Melissa Lipsett, CEO Baptist World Aid, explains the impact of women who are empowered to change their world.

It’s illegal, but 40 per cent of girls in Nepal are married before they turn 18, and seven per cent before they turn 15.  The Nepalese government is hoping to eradicate child marriage by 2030, but is this even possible?  Will this ever change?

I believe it will. Here’s why

I recently returned from Kapilvastu in West Nepal. It’s a region that has major development challenges and a general lack of adequate services. For example, there are no toilet facilities or running water in people’s homes. There are few opportunities for people to generate income and, sadly, high levels of gender-based violence and child marriage.

The challenges are overwhelming, but here’s the thing: communities ARE overcoming them. Baptist World Aid works with local Christian Partners who share our belief in the dignity, value and equality of all people (Gen 1:26-27).

Our Partners bring the locals together in community groups, and it’s the locals who lead the transformation of their communities. Ninety per cent of these community leaders are women. They’re known as self-help groups, and they’re courageously changing their world.

Our Partners bring the locals together in community groups, and it’s the locals who lead the transformation of their communities.

What self-help groups do

Working as a committee, with elected positions such a chairperson and treasurer, members collaborate to make the changes they want to see in their community. These women showed me how they had depolluted their pond and water source.

Some of them have started small businesses.  And I heard stories of how they confronted perpetrators of domestic violence as a commanding group of 17! I saw leadership, determination and courage from the same people who were, until recently, considered less than their husbands, brothers and sons.
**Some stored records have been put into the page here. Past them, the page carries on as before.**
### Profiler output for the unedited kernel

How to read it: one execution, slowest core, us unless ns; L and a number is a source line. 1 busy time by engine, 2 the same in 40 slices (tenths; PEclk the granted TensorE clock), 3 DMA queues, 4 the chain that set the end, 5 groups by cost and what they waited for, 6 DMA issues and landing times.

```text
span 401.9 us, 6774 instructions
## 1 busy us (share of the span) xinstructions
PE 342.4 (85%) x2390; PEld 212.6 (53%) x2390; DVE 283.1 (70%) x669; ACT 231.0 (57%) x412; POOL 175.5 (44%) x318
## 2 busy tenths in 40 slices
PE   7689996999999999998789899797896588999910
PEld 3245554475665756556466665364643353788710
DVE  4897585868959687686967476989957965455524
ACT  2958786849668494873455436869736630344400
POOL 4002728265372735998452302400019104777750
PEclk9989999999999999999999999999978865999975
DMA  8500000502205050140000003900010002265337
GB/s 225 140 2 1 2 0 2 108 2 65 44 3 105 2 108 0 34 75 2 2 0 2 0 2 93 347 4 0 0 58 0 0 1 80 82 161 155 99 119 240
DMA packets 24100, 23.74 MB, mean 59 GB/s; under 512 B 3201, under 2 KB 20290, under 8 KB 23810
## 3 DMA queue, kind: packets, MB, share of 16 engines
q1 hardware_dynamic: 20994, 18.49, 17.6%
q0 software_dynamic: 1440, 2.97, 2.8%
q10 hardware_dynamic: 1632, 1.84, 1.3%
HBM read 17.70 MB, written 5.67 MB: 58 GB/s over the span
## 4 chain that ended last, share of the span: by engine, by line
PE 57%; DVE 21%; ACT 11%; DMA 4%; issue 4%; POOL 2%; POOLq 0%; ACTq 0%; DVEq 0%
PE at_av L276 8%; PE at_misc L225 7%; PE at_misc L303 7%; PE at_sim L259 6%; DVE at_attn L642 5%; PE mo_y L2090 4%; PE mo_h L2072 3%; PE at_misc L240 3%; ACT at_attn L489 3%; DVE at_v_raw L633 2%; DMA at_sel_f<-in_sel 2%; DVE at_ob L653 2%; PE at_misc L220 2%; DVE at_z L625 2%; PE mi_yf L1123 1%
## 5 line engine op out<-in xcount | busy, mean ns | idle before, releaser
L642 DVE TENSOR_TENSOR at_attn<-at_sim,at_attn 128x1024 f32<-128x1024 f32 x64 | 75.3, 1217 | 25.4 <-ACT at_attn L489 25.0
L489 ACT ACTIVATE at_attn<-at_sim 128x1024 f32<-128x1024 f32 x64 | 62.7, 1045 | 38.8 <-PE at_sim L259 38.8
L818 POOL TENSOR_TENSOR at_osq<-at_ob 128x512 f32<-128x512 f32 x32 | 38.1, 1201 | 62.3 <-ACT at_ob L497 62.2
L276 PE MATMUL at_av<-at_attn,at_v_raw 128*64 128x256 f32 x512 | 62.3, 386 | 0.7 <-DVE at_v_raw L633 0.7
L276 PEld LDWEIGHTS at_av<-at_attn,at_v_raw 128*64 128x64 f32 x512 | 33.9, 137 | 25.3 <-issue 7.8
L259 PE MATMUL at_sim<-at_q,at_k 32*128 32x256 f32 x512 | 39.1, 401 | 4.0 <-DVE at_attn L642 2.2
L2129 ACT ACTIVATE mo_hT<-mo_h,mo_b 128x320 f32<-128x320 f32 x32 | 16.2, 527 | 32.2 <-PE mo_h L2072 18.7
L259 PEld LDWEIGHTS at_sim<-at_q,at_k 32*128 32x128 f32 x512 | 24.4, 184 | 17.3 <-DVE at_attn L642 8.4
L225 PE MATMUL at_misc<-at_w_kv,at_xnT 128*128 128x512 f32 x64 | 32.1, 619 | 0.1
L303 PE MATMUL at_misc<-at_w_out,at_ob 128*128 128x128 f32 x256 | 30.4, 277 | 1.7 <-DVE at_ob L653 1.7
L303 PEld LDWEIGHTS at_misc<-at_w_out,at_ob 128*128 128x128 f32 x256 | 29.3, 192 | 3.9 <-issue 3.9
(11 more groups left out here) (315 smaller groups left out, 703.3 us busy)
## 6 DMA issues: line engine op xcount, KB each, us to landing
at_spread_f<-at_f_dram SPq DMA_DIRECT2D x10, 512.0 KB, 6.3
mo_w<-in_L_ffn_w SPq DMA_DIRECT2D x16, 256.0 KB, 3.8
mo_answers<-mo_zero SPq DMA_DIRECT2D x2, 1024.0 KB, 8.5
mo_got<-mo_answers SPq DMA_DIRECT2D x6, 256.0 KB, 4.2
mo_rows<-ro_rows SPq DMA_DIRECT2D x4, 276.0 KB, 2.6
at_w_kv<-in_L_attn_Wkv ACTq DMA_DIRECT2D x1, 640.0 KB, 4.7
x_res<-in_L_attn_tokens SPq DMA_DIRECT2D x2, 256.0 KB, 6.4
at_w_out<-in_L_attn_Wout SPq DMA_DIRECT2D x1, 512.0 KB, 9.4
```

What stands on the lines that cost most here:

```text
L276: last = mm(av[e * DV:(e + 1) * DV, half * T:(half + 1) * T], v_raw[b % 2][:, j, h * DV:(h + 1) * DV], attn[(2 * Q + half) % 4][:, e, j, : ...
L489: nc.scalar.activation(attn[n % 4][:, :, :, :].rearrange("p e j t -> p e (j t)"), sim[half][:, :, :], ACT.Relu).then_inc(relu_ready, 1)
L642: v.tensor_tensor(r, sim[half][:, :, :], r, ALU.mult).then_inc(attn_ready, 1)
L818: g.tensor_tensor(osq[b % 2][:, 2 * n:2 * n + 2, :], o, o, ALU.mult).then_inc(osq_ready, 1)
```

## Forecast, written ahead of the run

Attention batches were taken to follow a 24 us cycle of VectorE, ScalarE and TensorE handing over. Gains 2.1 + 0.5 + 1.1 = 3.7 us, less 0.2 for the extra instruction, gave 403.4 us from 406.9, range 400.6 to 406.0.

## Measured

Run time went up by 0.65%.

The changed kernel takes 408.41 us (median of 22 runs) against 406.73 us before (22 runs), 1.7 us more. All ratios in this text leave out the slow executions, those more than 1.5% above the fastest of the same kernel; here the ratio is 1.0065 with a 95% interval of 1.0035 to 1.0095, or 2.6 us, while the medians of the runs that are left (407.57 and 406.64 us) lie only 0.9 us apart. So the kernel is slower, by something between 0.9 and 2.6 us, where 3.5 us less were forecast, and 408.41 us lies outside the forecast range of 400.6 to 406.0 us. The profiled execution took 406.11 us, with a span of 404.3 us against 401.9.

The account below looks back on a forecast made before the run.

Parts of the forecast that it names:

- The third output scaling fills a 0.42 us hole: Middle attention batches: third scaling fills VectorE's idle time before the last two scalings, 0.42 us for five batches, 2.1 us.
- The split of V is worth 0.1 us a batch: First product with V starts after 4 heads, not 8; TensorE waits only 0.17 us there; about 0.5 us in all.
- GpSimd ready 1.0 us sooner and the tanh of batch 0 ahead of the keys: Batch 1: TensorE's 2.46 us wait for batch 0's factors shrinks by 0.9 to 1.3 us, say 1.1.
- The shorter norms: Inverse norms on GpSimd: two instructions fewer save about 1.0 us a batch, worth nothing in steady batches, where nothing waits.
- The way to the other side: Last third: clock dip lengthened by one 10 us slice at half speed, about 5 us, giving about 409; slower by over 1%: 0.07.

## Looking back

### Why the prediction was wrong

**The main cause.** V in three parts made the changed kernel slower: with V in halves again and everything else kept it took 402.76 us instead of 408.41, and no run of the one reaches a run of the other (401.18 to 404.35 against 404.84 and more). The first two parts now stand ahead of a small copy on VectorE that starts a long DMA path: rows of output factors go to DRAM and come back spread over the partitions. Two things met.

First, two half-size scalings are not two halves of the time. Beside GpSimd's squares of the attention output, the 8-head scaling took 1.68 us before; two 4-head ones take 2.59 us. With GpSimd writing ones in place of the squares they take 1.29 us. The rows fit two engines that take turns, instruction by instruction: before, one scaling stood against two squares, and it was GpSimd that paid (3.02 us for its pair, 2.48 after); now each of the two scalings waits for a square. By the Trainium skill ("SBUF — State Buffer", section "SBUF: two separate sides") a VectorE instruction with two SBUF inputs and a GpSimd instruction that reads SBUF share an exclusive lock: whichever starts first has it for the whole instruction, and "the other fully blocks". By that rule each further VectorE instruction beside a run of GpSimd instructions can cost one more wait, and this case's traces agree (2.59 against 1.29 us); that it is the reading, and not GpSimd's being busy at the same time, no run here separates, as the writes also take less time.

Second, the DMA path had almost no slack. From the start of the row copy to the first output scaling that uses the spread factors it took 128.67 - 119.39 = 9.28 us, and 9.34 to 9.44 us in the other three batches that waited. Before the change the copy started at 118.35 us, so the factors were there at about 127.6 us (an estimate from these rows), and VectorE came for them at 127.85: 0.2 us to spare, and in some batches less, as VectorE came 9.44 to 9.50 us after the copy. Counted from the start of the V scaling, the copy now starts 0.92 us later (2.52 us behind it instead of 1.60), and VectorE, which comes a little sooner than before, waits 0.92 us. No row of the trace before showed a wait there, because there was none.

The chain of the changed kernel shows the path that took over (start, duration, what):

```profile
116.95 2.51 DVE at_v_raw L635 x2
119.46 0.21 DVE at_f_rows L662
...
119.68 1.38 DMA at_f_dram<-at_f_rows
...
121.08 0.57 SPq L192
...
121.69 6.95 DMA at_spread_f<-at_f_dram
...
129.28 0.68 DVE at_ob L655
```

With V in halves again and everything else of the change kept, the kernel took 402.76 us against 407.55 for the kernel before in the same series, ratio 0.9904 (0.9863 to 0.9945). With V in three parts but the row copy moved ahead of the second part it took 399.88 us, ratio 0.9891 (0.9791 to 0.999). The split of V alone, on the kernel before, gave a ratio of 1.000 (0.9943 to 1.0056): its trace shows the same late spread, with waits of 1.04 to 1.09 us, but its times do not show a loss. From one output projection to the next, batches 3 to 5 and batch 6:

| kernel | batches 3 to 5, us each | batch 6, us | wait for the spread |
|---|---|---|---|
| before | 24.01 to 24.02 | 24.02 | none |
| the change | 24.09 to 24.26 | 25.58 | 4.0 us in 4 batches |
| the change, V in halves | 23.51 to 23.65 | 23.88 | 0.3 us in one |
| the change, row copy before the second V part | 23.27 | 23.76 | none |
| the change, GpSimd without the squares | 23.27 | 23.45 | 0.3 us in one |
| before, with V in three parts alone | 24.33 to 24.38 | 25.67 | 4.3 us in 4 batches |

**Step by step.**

"Kumari" Self-help group Nepal, change makers

Emerging from poverty

Every one of these women, these “change makers”, has a story. Many married as children and didn’t have the opportunity to go to school. Quite a few are now mothers, surrounded by little people with constant needs that are hard to meet. In the past they might have given a daughter in marriage to ensure she—and her remaining siblings—would survive.  

But the gains they’ve made in emerging from poverty means they now say, ‘No more! We will not allow our daughters to suffer as we did’. And they mean it.

‘No more! We will not allow our daughters to suffer as we did’.

As I travelled through the area, I could see that poverty is effectively diminished and girls attend school.

One extraordinary facet of these self-help groups is that are made up of traditionally antagonistic social groupings, but with no infighting. They are too busy changing the world.

I wonder if what would happen if we were too?

Melissa Lipsett

Melissa Lipsett is the CEO of Baptist World Aid and is the keynote speaker at the coming EmpowHer Day of Wonder in March 2025.

Melissa is a servant leader, playing active roles across the church and Christian humanitarian aid and development sector. She believes leadership matters, and so does the call of God on our lives.  She is an outspoken advocate for the importance of hearing women’s voices and empowering them to use their God given gifts and graces for the sake of our world.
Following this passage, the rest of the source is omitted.